> [The problem]: Nothing belongs in the answer except the lines of the material that include "slices".

+++ Record extracts +++

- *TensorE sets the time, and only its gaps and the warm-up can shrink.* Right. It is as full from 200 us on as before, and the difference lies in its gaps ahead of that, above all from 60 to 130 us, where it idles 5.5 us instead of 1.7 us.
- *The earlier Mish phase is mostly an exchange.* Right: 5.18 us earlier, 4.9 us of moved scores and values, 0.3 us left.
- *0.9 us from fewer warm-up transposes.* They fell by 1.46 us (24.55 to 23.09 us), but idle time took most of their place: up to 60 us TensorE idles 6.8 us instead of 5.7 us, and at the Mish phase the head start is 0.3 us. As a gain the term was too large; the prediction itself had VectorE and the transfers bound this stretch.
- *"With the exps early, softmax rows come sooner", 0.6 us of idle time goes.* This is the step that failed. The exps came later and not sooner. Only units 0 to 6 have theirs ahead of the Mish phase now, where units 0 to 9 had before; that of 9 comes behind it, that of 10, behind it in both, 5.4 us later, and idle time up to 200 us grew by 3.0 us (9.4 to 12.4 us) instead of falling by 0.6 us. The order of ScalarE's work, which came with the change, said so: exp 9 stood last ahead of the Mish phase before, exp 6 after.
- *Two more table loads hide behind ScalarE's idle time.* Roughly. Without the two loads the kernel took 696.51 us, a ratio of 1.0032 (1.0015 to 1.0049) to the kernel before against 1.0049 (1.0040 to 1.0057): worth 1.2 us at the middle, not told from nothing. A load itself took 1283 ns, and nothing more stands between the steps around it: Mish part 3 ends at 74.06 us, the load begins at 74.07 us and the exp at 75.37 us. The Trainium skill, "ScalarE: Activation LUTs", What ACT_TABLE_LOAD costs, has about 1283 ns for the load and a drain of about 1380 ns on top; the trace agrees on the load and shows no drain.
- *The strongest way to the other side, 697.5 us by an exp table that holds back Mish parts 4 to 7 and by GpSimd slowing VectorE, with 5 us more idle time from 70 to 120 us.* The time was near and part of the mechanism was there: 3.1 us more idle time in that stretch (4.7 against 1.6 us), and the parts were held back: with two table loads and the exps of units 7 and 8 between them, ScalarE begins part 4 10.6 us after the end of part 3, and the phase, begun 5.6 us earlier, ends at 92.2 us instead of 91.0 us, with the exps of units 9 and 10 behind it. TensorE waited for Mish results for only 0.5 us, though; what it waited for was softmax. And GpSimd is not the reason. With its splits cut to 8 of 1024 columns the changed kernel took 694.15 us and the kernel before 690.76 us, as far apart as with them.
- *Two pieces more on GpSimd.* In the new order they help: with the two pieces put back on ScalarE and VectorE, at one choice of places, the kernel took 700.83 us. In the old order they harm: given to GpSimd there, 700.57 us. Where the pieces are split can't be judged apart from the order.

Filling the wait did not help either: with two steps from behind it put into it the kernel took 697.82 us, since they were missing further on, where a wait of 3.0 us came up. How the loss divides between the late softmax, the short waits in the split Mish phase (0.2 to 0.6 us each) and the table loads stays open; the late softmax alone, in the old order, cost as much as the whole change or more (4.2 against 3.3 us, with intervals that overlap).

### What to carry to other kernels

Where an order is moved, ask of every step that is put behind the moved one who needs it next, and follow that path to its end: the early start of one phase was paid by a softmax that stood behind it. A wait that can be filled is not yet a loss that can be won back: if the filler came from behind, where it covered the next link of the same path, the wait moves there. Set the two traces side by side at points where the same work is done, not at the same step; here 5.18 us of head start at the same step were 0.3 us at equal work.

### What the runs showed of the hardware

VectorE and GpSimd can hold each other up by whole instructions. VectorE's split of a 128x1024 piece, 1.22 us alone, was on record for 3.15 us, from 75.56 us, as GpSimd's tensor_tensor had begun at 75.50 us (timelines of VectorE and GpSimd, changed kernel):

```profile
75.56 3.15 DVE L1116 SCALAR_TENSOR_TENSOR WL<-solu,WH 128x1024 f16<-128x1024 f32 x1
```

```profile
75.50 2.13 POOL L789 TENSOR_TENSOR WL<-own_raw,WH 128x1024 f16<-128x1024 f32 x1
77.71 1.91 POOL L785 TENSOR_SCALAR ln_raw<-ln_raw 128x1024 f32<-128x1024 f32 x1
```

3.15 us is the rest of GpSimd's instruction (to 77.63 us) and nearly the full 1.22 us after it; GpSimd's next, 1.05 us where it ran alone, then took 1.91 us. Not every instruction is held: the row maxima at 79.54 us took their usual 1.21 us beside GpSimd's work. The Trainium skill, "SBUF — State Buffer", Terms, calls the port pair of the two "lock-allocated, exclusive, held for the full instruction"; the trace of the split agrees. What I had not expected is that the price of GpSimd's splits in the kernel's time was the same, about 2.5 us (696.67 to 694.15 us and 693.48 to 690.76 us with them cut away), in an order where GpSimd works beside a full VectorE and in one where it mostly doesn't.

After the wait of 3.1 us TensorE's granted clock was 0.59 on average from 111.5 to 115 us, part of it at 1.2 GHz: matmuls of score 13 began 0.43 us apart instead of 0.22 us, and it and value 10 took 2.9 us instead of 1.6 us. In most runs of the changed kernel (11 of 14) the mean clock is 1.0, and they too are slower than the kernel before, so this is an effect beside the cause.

+++
+++ Record extracts +++

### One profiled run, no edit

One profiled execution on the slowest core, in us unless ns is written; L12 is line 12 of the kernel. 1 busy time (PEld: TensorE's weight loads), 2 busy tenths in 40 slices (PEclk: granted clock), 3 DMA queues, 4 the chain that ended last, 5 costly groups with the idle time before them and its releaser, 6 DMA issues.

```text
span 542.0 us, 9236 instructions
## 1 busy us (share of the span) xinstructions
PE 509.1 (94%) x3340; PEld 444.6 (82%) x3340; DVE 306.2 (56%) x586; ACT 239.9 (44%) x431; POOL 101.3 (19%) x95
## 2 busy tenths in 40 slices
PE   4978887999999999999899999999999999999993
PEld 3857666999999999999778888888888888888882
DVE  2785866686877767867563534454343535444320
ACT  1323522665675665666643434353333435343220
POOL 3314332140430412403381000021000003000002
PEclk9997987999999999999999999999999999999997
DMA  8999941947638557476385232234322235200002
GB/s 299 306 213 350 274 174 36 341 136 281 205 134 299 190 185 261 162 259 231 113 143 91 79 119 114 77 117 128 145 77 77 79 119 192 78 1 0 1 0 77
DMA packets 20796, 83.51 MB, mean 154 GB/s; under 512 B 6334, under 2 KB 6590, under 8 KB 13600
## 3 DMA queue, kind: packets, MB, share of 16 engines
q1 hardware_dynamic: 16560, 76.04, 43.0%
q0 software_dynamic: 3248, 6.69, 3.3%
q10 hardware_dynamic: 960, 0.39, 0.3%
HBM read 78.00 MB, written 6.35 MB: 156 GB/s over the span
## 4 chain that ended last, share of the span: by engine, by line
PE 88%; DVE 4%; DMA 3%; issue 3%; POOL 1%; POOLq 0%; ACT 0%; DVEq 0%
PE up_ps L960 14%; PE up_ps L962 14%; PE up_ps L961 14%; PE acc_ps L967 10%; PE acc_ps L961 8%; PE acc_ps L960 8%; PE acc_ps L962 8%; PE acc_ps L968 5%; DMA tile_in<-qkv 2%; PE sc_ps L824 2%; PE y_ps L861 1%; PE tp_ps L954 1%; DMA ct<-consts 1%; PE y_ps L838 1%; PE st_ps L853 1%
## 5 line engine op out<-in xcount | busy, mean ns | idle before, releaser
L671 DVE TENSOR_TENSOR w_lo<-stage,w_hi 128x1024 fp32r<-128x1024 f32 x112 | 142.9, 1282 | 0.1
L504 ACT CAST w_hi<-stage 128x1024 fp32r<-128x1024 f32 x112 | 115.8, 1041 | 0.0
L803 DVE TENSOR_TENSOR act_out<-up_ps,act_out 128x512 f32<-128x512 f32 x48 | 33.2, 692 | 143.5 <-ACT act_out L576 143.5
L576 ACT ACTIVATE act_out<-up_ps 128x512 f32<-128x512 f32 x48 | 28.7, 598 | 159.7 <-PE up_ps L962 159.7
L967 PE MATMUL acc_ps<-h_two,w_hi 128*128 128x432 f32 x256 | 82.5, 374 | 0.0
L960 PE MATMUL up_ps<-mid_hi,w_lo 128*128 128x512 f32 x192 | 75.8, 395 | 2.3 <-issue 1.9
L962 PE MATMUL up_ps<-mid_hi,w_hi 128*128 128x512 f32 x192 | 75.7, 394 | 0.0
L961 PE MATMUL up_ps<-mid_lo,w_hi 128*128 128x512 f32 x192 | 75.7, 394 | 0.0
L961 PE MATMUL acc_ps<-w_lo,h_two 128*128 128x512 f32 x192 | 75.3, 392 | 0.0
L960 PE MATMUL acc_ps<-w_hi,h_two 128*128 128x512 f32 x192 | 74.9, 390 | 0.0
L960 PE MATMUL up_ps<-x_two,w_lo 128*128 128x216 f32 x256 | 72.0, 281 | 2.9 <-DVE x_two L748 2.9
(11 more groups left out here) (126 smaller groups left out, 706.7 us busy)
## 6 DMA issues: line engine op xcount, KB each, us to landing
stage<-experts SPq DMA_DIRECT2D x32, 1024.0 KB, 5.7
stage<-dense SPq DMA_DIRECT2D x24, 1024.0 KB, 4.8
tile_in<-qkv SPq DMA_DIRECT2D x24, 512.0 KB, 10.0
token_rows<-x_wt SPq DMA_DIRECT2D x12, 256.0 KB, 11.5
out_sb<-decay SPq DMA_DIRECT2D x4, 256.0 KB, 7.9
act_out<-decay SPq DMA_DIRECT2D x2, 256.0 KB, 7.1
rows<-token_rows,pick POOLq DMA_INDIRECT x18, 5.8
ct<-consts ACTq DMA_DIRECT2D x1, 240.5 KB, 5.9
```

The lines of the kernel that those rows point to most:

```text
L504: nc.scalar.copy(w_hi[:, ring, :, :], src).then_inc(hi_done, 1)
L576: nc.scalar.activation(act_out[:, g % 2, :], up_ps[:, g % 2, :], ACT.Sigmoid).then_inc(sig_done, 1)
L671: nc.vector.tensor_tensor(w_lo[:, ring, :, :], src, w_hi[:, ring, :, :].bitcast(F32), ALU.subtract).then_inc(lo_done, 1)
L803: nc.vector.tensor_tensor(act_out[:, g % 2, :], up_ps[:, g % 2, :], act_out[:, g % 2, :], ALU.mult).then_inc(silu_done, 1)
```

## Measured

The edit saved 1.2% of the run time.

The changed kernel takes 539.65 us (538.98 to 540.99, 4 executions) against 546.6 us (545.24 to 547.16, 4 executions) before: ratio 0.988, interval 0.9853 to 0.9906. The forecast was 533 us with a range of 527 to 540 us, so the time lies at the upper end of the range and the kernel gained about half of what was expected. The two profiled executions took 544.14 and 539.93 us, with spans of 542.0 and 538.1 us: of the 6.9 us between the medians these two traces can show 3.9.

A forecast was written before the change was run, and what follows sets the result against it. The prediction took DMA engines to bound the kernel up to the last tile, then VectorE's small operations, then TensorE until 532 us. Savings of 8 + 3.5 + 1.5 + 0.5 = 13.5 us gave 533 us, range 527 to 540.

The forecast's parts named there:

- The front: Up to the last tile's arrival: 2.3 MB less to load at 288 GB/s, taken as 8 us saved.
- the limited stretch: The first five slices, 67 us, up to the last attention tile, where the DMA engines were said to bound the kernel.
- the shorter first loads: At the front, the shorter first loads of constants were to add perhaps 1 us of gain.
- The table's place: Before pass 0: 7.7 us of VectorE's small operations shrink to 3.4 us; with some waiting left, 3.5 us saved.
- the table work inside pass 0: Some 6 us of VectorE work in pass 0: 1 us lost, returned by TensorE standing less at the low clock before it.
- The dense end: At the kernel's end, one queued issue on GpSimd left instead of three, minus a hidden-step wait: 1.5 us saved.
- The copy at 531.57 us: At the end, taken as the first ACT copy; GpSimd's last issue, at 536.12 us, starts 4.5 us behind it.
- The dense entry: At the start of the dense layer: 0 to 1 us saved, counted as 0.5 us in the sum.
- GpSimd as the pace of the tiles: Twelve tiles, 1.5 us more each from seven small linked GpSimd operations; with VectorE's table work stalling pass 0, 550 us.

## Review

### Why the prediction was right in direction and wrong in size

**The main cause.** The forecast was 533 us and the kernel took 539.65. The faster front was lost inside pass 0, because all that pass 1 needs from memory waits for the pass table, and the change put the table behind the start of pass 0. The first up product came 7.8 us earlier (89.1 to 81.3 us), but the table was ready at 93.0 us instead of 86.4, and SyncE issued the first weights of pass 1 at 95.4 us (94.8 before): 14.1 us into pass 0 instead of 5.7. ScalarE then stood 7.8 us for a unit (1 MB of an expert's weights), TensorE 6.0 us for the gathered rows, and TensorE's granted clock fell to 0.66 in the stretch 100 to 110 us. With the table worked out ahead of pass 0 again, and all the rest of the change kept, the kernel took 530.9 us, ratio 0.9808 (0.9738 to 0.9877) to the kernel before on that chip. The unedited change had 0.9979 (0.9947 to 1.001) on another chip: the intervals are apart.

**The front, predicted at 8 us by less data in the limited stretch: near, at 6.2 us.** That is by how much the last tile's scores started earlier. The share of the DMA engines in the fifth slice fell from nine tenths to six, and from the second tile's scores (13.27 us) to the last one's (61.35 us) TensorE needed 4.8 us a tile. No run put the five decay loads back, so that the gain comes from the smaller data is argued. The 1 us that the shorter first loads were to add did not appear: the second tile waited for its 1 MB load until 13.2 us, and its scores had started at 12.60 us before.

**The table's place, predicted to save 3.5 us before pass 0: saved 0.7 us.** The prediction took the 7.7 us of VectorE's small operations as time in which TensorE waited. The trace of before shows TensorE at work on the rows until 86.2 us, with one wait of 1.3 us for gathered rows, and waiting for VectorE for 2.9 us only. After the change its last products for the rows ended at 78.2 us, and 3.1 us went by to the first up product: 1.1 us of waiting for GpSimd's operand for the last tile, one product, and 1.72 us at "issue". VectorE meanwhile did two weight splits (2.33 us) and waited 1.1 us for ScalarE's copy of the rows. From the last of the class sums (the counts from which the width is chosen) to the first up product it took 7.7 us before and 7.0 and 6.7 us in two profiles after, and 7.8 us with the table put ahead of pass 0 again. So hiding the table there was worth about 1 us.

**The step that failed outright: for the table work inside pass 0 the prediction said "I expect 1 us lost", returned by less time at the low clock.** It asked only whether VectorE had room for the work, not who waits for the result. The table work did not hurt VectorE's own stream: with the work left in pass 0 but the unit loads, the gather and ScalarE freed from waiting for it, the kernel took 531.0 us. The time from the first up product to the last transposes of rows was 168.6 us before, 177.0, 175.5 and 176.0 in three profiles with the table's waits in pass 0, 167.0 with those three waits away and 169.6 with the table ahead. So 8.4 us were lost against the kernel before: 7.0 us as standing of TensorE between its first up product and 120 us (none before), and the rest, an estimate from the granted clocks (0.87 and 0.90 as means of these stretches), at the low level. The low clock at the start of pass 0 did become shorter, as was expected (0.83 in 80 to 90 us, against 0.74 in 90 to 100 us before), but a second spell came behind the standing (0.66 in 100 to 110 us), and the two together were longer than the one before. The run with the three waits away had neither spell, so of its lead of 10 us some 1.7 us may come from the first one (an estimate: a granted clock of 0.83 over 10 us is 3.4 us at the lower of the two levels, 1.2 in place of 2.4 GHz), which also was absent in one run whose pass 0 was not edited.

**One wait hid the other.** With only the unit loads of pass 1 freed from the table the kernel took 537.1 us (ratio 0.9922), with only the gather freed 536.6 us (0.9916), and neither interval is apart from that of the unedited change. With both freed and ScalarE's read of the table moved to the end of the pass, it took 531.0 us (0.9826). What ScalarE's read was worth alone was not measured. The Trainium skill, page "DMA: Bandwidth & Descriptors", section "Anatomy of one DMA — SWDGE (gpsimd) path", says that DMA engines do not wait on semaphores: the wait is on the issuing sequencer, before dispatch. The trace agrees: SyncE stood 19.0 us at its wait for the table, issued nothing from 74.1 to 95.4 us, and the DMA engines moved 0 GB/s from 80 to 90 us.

+++

> [Solved exercise]:
One profiled execution on the slowest core, in us unless ns is written; L12 is line 12 of the kernel. 1 busy time (PEld: TensorE's weight loads), 2 busy tenths in 40 slices (PEclk: granted clock), 3 DMA queues, 4 the chain that ended last, 5 costly groups with the idle time before them and its releaser, 6 DMA issues.
## 2 busy tenths in 40 slices
- the limited stretch: The first five slices, 67 us, up to the last attention tile, where the DMA engines were said to bound the kernel.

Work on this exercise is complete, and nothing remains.